Que représente la part publique dans le montant de la recherche biomédicale ?
>Dr Jean-Pierre Duffet : Gages d’indépendance de la recherche, les financements publics sont très difficiles à chiffrer avec précision. Sur les 2 milliards d’euros de financements MERRI***, la part consacrées à la recherche biomédicale en crédits d’assurance maladie est évaluée autour de 900 millions d’euros. Sur cette somme, 100 millions d’euros (part variable) sont dédiés au financement des programmes PHRC et STIC, des programmes de recherche translationnelle en partenariat avec l’Inserm, ainsi qu’aux soutiens structurels aux DRCI (Délégation à la Recherche Clinique et à l’Innovation) et DIRC (Délégation Interrégionales à la Recherche Clinique), au fonctionnement des CIC (Centre d’Investigation Clinique).
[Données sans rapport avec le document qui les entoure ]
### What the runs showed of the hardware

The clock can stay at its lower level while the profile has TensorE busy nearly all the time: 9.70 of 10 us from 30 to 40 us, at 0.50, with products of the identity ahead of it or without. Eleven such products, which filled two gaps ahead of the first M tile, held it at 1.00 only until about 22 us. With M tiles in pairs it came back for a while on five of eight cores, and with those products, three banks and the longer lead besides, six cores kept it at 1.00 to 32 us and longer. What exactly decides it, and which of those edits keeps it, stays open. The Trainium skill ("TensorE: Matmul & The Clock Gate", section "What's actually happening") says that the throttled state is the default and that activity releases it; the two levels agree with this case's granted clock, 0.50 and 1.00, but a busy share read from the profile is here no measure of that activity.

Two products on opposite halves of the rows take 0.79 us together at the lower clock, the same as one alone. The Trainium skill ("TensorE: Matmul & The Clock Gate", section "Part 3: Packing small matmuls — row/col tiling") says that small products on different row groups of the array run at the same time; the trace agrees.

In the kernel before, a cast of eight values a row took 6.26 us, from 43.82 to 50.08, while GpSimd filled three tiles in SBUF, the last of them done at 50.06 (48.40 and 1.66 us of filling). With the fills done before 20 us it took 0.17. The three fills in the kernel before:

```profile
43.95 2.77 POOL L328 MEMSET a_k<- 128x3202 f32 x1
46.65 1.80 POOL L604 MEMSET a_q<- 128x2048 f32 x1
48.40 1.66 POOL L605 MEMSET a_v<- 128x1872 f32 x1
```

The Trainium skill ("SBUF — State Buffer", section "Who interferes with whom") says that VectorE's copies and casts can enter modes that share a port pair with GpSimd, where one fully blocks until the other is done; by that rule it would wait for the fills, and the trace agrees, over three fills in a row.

Dans les autres pays, il est important de préciser que contrairement aux idées reçues, même aux USA les crédits publics (militaires souvent) représentent plus de 50% des crédits de recherche en sciences de la vie.
Les parts modulables et variables des missions d’enseignement, de recherche, de recours et d’innovations (MERRI) ont-elles évolué depuis 2000 ?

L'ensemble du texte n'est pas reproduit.